Amplifying Specific Fragments of DNA
Polymerase Chain Reaction (PCR) is a method which utilizes the mechanism of DNA replication to amplify a specific part of DNA. This involves the use of DNA polymerase, which makes new strands of DNA using free nucleotides.
Technician loading test tubes with sampled DNA for polymerase chain reaction. Image Credit: Nikita G. Sidorov / Shutterstock
By using two short fragments of DNA, known as primers, it is possible to direct the DNA polymerase to specific regions of the DNA. In a standard PCR reaction, there are cycles of reactions which exponentially amplify the target DNA.
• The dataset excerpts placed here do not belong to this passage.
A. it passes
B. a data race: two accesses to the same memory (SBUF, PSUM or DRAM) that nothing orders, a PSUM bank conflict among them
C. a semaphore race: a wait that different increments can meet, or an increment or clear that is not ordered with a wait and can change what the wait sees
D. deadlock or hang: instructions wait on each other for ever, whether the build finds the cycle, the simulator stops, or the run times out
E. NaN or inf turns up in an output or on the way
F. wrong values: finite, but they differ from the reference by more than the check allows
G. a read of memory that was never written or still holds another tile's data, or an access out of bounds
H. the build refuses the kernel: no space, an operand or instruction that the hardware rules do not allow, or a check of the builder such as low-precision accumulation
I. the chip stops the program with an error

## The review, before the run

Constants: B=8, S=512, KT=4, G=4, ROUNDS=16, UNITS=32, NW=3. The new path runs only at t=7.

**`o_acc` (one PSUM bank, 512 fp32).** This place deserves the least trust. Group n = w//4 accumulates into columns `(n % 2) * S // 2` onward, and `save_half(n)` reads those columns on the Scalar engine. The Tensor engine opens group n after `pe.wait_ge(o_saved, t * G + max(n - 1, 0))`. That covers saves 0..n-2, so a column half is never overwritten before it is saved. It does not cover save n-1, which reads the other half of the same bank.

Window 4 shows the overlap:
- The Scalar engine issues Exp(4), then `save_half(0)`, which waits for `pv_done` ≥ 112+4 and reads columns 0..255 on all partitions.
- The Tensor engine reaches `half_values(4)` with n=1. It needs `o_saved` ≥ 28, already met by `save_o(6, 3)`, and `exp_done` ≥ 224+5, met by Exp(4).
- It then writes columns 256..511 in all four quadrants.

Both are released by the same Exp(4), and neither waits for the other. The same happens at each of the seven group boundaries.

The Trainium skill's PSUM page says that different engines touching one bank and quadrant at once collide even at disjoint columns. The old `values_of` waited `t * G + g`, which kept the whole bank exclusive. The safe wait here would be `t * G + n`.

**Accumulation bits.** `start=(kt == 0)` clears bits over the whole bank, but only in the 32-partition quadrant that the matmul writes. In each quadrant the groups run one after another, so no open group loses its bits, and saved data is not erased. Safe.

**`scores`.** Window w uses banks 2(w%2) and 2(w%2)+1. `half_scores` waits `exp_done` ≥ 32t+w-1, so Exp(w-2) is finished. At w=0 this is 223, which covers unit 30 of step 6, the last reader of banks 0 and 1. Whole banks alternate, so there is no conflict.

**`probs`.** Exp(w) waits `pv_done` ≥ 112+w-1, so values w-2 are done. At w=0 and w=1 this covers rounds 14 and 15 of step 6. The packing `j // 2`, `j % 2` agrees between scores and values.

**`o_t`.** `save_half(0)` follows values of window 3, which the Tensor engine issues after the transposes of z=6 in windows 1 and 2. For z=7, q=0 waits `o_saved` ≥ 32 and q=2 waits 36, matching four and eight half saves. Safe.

VIDEO How do you Quantify the Amount of Target DNA?
In real-time, or quantitative, PCR (qPCR), a fluorescent dye is used to detect the amplification as it happens in real-time. At low levels, the fluorescence signal is not detectable above the background noise. As the levels increase, so does the fluorescence signal. The number of cycles it takes for the fluorescence signal to become detectable is known as the “Ct value”. Ct values are expressed as cycles numbers, i.e. if it takes 15 cycles for the signal to become detected, then the Ct value is 15. Higher amount of DNA means that it takes less time for the fluorescence signal to build above the background noise, which in turn means that it takes fewer cycles. Therefore, higher DNA concentrations have a lower Ct value.
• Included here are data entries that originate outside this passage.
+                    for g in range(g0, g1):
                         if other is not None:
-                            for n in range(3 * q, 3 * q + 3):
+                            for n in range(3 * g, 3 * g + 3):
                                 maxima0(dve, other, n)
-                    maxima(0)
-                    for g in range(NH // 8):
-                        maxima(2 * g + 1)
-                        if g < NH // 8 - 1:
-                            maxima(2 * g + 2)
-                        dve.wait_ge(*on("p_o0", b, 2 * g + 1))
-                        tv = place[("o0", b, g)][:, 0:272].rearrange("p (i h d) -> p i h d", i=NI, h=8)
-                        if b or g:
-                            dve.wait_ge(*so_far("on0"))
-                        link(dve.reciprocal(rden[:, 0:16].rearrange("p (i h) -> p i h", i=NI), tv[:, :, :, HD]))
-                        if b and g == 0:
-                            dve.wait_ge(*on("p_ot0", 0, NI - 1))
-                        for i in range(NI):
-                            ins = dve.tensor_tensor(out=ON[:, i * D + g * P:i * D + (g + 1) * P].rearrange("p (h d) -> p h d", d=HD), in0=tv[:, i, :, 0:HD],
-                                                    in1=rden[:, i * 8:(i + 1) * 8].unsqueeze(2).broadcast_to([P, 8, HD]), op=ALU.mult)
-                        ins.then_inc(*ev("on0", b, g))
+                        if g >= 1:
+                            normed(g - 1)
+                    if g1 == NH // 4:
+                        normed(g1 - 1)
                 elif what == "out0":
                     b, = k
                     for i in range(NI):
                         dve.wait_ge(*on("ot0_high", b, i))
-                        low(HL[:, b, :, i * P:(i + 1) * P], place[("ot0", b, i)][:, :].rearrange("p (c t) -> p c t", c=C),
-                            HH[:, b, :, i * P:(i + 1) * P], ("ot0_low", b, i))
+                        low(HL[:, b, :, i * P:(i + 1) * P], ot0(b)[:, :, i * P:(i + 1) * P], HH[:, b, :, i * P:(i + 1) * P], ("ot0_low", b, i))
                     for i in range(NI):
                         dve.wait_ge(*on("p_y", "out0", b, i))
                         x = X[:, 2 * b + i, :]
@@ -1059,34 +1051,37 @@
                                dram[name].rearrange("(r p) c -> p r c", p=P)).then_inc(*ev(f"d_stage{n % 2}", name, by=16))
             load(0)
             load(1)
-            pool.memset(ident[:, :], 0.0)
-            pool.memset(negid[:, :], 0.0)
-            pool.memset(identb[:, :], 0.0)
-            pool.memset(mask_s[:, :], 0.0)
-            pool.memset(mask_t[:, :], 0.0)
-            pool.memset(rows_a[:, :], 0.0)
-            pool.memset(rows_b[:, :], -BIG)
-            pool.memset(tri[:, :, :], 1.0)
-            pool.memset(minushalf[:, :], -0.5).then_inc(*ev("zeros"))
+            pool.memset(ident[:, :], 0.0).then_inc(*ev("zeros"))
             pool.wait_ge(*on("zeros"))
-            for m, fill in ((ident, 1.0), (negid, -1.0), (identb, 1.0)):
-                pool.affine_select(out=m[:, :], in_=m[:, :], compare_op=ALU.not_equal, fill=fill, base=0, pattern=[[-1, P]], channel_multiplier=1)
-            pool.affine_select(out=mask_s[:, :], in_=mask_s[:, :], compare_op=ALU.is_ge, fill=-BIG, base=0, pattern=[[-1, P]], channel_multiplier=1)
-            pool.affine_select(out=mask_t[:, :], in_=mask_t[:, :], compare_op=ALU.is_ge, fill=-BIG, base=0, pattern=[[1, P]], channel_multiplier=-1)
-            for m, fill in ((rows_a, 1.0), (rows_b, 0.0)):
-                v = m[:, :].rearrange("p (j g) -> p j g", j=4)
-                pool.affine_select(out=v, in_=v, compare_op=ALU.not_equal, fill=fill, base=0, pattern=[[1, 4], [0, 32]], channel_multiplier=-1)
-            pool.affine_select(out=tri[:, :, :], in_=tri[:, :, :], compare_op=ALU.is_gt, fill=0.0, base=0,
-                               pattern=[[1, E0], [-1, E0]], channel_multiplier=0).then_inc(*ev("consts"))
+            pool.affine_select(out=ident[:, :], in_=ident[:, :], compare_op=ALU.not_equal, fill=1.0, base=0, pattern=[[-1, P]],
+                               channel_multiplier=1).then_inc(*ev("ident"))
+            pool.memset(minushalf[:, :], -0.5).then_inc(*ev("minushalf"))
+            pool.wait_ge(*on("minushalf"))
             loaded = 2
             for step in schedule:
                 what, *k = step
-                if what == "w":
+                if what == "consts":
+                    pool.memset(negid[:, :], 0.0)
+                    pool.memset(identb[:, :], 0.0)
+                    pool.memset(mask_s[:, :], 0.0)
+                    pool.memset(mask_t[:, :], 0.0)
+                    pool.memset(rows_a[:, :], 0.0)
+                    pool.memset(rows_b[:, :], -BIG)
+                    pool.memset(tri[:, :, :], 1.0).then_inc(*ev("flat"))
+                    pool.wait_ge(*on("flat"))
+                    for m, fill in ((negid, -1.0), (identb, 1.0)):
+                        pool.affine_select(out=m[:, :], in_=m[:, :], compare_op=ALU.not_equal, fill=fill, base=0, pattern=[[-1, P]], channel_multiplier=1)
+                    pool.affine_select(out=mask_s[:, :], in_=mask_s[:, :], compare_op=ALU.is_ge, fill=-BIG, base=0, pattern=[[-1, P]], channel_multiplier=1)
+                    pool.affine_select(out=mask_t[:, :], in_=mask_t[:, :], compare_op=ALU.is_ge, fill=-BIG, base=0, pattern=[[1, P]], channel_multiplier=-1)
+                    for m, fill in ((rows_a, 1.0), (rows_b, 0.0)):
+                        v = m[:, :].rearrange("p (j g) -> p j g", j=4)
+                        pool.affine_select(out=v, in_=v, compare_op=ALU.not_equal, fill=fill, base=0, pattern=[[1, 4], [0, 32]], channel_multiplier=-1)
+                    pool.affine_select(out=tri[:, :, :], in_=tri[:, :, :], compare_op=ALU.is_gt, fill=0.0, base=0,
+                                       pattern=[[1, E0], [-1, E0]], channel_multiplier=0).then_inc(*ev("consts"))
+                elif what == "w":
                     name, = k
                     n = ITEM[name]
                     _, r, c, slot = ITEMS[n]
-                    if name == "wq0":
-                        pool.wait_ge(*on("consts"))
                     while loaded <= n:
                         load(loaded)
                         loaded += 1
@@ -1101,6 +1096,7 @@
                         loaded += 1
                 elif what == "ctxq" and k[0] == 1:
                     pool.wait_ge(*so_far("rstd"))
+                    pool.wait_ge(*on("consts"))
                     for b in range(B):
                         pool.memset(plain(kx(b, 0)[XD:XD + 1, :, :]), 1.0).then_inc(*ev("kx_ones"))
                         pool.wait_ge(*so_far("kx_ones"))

If known concentrations of DNA are used alongside test samples, then the amount of DNA in the test samples can be quantified. This is possible because of the relationship between the Ct value and the amount of target DNA; a difference by one Ct value (cycle) corresponds to a two-fold difference in the amount of DNA. Therefore, if a known amount of DNA had a Ct value of 15, and the test sample had a Ct value of 14, then the test sample has twice the amount of DNA.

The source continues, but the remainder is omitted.